Weekend repair or how to fix Saitek Rhino X55 / X56 throttl controller
A little adventure of two joysticks. The story of how to fix the Rhino Throttle Controller X55 (X56) with minimal cost. Read with caution! Contains an unacceptable attitude to the circuitry and the rules of switching electronic devices.
Disclaimer! To do this as I did wrong, in a good way, it is necessary to do a replacement of the component or at least put TVS diodes on!
I have two joysticks - a set of Rhino X55 (X56) and both of them had Throttle Controller flying. The first one took off almost a year after the purchase, and so the second appeared - they sent a new, more recent X56 model under warranty. But the happiness was not long, his trottle controller also ceased to be determined after a while.
We abandoned him, because there was no time to fiddle with a guarantee, and the second half - the joystick itself worked fine.
And then, a week ago, my son was concerned to replace this one under warranty, because Saitek moved to Logitech, why not try it?
But it did not, the warranty period has expired and the second joystick.
Well, once I went so drunk, I have nothing more to lose, and I uncovered an oscilloscope.
The method is simple: we poke the oscilloscope in all places and see what happens.
First of all, I found out that the controller does not access the SPI FLSAH (W25X40L) stand-alone chip, and it should read the USB device identifier from there. In addition, I looked at the working joystick and there it turned out to be exactly the same chip of the controller CY7C64215-56LTXC and in general it was clear what and how it should work.
It became more interesting when I noticed that the working joystick chip is powered by 5V via DC-DC up / down converter from 5V included with USB. Well, it became clear that they stabilize the power supply, but at the output of 5V. But the “fire victims” were fed 3.3V through a lowering stabilizer. While the power supply chip is universal and can work within 3.3V - 5.2V. "Hmmm" I thought, maybe he has little power? But the filing of 5B did not help.
The second difference was in a small buffer chip that transferred data signals from USB 5V to 3.3V level. And when I compared the signals at the controller inputs, I saw that the signals from the computer are in insufficient levels (see the pictures).
Well, taking into account that in the joystick running on 5V, the YUSB data signals go directly to the controller and there are only shunt diodes standing there, I uprooted this level converter and started the USB data lines directly to the controller. And a miracle happened! It worked!
So now I have two working sets of the Rhino X55 and Rhino X56 joysticks.
Pictures with captions - an explanation.
This is a patient before surgery.
So it "does not work"
It is circled in a vicious buffer. Below it is the chip CY7C64215-56LTXC, and even lower SPI FLASH W25X40L
This is a USB signal from the computer to the buffer. Notice the level: 3.5V
This is also a signal from the computer but this is output from the buffer to the computer
“Here he is! A bad tooth! ”(C) is a signal after the buffer from the controller. As can be seen from the level, it barely reaches 2.5V, so the controller does not recognize logical ones ...

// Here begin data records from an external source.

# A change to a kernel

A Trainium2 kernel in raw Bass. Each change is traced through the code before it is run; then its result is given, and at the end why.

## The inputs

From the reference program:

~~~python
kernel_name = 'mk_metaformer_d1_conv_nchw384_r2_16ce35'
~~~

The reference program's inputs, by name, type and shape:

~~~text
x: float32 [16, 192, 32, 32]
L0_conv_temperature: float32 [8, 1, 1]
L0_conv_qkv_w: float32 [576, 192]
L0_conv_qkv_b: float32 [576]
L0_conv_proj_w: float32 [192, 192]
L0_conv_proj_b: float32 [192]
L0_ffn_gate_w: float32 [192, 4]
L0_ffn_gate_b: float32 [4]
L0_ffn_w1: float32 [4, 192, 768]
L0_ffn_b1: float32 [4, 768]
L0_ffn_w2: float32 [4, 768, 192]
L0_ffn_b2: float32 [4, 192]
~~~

This is the signal from the controller (output) to the buffer. Also level remarkable
Here it is, this wicked buffer-transducer, preparing for amputation
Unfortunately, it is very difficult to unsolder them - the paths are very gentle and have come off in some places. Well, it does not matter, such a trifle for me to solder is not the first time.

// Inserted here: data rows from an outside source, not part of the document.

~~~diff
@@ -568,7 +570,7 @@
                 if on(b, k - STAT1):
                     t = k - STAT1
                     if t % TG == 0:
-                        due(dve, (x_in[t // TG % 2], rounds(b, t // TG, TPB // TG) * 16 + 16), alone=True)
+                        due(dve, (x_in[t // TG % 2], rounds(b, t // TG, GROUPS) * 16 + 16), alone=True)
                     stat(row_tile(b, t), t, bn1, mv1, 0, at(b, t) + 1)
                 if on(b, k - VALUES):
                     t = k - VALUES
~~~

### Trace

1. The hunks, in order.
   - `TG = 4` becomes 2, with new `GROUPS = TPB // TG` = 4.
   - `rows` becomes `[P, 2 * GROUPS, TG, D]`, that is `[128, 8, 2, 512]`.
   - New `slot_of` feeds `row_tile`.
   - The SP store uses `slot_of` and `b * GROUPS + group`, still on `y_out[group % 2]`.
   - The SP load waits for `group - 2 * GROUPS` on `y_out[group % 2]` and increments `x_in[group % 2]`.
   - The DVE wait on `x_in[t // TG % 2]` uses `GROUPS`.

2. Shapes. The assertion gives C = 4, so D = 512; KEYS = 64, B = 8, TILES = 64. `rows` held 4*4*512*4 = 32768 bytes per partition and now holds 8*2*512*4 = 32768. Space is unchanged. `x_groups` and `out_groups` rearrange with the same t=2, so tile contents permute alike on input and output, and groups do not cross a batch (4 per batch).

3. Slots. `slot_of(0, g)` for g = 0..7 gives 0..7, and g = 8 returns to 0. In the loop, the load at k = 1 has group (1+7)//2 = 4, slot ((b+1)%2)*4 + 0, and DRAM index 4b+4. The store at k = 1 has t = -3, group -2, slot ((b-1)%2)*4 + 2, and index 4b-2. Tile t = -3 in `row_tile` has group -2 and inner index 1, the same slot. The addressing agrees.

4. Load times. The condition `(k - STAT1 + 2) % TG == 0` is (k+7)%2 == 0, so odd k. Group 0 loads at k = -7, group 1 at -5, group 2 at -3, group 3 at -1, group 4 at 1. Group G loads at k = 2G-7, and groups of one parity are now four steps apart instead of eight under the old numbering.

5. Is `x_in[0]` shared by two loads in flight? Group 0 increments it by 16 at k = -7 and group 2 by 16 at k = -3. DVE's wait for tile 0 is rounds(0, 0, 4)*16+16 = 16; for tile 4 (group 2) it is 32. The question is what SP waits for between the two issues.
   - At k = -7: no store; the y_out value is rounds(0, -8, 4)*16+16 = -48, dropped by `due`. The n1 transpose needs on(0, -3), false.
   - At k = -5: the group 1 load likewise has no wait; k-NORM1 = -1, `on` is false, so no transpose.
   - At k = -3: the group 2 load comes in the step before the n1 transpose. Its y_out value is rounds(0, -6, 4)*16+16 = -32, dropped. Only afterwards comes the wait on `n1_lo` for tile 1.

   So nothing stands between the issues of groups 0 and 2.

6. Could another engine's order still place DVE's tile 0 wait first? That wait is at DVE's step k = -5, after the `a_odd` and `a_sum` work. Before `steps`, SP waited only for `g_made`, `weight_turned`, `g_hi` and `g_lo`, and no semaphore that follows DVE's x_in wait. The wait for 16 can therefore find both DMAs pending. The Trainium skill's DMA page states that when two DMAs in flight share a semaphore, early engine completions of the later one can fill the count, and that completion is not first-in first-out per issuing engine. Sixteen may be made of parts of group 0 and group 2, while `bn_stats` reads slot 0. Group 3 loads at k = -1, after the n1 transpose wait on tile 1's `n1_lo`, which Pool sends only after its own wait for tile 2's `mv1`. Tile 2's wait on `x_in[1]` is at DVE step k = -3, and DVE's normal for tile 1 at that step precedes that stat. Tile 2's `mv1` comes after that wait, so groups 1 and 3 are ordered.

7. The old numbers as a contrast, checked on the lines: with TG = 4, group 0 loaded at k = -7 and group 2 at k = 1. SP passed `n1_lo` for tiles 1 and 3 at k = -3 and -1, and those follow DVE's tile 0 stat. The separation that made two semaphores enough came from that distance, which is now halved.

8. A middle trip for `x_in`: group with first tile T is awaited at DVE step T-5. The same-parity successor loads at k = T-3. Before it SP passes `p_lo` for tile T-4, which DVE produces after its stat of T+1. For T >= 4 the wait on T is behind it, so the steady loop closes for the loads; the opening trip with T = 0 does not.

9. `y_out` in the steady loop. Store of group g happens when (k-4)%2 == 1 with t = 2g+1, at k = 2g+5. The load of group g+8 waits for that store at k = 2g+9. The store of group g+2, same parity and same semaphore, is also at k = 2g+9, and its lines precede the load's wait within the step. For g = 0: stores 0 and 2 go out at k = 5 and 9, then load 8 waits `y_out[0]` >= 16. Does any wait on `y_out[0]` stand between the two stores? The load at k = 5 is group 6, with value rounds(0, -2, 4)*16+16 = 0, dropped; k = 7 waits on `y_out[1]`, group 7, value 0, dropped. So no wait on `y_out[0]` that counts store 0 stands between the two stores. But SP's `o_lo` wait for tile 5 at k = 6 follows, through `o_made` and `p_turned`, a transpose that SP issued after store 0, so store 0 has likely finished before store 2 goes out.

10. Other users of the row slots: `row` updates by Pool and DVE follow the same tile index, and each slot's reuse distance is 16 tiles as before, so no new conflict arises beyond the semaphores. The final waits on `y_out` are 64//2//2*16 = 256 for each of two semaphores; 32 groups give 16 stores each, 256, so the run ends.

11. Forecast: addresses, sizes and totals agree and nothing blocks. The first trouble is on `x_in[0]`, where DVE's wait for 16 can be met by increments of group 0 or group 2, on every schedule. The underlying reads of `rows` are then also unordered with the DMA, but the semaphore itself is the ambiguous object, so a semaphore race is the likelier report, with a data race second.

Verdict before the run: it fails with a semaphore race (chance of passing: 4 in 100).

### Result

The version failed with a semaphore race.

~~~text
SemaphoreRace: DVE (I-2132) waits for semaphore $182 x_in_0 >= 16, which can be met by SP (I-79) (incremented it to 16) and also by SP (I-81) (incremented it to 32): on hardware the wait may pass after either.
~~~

It is necessary now to pour something
This is what I connect the tracks
The result was not long in coming! Everything is determined now!
These are signals without a buffer, as seen from the level they are the same as the controller gave without (before) a buffer
This is from the computer to the chip - you can see the level is quite sufficient now.
Lit up! :)
Well, that's it. The plans still put protection on these lines.